(Dataset items)
'''

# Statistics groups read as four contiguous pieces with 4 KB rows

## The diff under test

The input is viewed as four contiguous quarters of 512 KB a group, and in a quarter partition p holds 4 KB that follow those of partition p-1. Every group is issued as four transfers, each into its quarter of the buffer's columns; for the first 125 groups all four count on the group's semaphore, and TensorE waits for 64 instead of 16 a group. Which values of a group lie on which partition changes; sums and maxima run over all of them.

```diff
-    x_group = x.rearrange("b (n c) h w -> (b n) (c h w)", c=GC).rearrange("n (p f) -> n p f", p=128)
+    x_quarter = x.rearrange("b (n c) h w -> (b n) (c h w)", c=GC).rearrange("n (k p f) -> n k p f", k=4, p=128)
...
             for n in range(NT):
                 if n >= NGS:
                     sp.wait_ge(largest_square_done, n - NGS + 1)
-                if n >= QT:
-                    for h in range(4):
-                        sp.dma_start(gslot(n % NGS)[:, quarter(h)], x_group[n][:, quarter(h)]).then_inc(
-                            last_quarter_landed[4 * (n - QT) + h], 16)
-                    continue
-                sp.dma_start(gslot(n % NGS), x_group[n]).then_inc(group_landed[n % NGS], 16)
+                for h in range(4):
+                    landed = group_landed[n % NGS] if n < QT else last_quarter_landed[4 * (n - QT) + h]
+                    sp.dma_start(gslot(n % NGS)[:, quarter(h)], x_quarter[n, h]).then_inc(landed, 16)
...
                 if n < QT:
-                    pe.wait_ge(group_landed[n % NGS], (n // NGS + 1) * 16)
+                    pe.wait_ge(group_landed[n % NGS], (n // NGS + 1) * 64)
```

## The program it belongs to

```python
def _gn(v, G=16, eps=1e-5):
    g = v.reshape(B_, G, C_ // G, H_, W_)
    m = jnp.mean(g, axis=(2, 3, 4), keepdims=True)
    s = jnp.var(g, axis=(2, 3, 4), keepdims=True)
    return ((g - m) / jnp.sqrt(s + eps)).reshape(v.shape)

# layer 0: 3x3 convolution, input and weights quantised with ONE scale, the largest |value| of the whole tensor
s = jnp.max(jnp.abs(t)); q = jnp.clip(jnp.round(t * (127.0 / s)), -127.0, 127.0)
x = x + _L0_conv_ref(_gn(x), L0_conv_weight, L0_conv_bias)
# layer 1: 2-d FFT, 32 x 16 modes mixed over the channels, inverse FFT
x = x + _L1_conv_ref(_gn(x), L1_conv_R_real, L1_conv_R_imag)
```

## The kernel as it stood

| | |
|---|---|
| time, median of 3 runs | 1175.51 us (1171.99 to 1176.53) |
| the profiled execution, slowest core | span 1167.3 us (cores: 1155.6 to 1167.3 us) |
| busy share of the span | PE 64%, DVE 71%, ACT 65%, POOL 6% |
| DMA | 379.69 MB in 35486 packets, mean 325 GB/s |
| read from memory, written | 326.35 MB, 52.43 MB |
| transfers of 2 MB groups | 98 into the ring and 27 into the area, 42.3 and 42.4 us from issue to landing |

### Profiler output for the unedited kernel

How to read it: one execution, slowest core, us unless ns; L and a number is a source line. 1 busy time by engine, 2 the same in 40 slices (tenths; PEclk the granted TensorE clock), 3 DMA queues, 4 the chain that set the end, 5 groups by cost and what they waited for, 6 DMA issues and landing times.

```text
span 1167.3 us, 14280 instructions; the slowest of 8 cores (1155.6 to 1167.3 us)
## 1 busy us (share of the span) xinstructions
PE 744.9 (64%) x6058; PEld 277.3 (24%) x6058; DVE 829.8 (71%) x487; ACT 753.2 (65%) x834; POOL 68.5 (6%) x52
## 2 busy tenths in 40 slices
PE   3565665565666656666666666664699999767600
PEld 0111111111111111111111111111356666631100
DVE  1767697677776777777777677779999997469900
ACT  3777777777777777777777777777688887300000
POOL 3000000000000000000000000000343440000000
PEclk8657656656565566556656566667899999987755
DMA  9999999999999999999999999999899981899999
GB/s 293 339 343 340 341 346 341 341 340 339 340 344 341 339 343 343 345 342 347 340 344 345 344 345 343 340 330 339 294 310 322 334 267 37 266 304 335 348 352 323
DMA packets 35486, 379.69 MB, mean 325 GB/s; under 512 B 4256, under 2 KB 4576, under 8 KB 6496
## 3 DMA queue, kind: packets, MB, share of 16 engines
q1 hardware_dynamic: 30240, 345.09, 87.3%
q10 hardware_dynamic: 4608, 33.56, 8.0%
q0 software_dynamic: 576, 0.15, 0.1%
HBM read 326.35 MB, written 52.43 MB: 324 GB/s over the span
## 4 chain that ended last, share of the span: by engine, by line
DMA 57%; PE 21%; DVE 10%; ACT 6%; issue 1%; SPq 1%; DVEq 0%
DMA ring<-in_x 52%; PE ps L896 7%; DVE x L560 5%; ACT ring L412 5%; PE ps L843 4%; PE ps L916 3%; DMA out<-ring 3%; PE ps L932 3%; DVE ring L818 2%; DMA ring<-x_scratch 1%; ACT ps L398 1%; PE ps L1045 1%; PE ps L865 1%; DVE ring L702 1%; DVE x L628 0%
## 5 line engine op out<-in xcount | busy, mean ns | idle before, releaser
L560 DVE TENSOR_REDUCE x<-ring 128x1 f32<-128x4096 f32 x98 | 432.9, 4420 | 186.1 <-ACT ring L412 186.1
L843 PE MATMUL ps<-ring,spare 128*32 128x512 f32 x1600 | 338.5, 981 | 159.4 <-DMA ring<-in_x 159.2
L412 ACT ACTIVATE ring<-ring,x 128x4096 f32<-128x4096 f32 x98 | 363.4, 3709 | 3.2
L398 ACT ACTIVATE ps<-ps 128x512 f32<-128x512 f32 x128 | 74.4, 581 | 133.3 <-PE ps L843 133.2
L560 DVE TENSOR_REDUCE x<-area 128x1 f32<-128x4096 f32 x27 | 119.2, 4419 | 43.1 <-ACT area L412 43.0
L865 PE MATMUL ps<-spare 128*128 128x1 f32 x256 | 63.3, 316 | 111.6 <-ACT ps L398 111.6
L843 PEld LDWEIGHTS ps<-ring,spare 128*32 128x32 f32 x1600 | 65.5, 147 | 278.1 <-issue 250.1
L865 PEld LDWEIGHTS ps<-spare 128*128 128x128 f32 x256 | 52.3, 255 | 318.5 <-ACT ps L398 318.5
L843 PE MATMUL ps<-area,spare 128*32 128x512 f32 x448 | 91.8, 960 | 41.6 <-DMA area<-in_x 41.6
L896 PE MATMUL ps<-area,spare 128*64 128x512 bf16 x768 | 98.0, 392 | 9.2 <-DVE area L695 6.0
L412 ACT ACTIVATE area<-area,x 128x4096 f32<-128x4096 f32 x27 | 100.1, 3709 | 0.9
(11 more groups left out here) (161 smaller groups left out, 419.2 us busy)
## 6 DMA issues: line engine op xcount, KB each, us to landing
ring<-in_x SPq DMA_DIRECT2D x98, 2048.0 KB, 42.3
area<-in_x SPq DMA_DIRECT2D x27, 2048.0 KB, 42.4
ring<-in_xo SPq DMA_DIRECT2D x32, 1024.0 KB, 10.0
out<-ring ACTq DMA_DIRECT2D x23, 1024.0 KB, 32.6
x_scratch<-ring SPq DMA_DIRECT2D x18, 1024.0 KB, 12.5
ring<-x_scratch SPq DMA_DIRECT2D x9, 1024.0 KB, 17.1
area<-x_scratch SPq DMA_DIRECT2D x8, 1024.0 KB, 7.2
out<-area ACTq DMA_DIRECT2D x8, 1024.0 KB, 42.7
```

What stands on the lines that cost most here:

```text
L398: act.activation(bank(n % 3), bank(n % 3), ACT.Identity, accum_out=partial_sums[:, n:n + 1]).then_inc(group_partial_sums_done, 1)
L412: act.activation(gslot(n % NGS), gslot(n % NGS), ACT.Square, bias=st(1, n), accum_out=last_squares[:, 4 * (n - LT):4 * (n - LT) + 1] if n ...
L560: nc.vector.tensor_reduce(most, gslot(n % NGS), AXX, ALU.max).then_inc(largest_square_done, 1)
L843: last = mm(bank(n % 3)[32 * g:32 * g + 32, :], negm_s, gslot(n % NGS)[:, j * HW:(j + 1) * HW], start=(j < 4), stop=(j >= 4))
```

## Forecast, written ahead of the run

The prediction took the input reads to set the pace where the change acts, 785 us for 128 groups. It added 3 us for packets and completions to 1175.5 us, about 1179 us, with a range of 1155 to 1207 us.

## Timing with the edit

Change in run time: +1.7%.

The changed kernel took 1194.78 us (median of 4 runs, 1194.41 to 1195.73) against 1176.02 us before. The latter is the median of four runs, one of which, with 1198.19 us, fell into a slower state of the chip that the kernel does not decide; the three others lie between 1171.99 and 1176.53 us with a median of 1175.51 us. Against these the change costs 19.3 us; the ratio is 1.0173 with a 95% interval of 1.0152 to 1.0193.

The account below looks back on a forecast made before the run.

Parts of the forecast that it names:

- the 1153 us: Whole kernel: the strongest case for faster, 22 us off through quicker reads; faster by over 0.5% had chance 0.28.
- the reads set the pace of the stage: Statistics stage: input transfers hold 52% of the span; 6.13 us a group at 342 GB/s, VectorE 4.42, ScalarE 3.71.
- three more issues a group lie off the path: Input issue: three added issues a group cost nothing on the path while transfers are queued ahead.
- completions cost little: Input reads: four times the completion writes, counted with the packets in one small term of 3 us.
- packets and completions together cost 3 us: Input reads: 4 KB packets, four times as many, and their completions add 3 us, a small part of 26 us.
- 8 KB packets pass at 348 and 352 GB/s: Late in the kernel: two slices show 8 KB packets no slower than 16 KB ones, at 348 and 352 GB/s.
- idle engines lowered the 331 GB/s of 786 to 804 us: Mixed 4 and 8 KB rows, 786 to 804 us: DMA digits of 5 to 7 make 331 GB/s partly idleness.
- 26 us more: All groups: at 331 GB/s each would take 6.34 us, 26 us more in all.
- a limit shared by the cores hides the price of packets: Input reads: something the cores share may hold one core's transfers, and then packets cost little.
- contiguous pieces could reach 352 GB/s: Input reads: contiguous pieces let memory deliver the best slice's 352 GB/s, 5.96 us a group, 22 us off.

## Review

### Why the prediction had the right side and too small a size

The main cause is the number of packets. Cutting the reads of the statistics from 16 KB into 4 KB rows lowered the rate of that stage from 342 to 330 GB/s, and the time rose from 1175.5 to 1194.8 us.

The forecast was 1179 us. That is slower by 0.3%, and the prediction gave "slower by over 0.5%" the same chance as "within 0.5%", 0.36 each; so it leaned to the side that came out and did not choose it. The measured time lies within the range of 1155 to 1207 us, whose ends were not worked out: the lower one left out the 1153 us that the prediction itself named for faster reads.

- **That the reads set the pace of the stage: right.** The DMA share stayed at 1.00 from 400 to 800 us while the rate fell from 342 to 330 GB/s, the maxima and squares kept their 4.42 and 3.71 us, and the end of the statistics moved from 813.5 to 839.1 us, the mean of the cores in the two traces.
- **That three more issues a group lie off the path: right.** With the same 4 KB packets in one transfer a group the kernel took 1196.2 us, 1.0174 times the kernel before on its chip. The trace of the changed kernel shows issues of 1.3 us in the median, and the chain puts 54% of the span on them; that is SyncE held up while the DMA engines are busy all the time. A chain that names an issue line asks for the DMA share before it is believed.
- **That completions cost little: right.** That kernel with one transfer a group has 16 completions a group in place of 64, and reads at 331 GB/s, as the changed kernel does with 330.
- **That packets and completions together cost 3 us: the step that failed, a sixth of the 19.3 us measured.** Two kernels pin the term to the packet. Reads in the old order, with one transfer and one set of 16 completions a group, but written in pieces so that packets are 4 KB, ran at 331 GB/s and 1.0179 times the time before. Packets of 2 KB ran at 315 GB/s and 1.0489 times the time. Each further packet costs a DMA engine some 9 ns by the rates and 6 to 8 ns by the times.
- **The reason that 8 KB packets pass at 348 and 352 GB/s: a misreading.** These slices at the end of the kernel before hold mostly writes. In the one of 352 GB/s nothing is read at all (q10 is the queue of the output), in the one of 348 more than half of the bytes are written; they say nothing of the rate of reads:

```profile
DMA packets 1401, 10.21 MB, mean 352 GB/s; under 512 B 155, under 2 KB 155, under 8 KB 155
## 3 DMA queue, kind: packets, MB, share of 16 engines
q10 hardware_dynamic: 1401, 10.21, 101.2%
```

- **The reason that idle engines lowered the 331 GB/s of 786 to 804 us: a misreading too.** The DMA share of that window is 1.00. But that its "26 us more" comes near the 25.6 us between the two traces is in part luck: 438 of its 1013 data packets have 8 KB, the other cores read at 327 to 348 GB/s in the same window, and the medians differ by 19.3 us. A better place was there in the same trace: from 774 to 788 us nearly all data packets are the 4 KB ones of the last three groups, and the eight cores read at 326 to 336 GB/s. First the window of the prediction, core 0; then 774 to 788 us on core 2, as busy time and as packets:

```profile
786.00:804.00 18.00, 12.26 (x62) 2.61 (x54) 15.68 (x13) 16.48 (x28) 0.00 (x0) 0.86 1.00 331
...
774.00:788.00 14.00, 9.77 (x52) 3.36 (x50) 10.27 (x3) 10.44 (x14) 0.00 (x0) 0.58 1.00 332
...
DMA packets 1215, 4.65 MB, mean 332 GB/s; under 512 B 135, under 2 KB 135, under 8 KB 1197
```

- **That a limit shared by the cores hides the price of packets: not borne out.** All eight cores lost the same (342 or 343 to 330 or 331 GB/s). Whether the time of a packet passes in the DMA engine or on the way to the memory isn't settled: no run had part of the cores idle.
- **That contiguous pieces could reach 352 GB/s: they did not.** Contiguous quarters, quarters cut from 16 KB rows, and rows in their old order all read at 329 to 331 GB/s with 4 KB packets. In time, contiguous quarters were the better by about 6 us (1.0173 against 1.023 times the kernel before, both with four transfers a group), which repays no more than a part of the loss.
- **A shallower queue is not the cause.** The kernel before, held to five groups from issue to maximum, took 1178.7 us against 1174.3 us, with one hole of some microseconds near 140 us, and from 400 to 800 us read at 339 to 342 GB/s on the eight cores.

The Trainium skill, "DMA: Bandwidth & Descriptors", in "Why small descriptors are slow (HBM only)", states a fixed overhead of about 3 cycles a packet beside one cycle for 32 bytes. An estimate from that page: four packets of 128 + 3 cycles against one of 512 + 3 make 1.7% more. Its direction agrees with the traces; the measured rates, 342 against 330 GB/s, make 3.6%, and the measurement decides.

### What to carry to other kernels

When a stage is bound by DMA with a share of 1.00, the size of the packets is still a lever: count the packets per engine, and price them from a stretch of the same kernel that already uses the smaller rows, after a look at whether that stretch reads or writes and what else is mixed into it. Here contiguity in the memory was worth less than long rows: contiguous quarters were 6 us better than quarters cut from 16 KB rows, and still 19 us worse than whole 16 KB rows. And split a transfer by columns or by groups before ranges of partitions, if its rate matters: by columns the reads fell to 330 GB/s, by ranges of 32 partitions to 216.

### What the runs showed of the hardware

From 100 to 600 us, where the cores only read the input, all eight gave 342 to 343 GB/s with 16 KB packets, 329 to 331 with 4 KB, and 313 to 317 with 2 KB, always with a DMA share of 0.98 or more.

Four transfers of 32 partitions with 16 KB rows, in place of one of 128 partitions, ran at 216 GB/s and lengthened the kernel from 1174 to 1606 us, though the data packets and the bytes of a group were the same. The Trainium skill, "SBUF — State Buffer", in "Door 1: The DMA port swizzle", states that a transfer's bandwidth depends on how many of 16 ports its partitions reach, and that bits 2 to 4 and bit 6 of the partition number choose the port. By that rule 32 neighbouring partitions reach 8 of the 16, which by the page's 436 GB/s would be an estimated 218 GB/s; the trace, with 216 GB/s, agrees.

'''

Check each line of the records for the string "MATMUL" and copy those that have it.

L843 PE MATMUL ps<-ring,spare 128*32 128x512 f32 x1600 | 338.5, 981 | 159.4 <-DMA ring<-in_x 159.2
L865 PE MATMUL ps<-spare 128*128 128x1 f32 x256 | 63.3, 316 | 111.6 <-ACT ps L398 111.6
L843 PE MATMUL ps<-area,spare 128*32 128x512 f32 x448 | 91.8, 960 | 41.6 <-DMA area<-in_x 41.6
L896 PE MATMUL ps<-area,spare 128*64 128x512 bf16 x768 | 98.0, 392 | 9.2 <-DVE area L695 6.0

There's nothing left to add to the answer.